From the data below, return the exact lines starting at the line containing "start=pair % 4" and ending at the line containing "if first % 4", both included, and nothing else.

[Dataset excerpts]
[Start of Attachment]
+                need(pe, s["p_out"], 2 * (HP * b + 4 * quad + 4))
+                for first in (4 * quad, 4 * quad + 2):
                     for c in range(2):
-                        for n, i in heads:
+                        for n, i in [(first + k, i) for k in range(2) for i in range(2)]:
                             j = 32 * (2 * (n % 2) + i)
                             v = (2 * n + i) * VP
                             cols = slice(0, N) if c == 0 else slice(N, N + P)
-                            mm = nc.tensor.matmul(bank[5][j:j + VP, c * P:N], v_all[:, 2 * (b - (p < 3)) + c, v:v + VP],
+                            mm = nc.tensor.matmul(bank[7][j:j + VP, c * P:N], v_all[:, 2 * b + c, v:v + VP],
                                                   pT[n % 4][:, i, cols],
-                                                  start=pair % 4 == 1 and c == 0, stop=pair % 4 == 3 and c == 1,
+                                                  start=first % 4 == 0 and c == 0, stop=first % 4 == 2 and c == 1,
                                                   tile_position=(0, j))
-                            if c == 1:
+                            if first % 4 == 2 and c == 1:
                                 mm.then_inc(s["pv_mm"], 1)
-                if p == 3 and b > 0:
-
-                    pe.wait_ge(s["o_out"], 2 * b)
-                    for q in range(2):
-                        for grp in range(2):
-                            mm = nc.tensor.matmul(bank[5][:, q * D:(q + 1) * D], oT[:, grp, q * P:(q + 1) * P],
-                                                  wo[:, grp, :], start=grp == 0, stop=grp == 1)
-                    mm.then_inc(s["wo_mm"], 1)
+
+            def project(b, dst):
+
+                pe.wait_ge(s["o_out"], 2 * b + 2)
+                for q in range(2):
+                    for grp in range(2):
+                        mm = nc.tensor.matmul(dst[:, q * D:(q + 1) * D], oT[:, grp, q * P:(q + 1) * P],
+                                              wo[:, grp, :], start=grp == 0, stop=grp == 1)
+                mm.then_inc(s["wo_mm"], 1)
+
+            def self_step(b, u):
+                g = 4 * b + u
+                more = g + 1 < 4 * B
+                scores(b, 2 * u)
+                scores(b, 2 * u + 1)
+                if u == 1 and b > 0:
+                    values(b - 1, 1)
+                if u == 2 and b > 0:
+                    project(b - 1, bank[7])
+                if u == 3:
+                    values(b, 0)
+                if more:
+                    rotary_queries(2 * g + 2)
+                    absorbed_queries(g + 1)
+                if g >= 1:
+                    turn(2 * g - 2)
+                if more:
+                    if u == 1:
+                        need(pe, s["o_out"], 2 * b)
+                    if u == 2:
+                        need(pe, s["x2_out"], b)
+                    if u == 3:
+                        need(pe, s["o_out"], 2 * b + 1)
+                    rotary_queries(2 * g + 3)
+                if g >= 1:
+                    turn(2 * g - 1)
[End of Attachment]
■ **Response to the exercise**
-                                                  start=pair % 4 == 1 and c == 0, stop=pair % 4 == 3 and c == 1,
+                                                  start=first % 4 == 0 and c == 0, stop=first % 4 == 2 and c == 1,
                                                   tile_position=(0, j))
-                            if c == 1:
+                            if first % 4 == 2 and c == 1:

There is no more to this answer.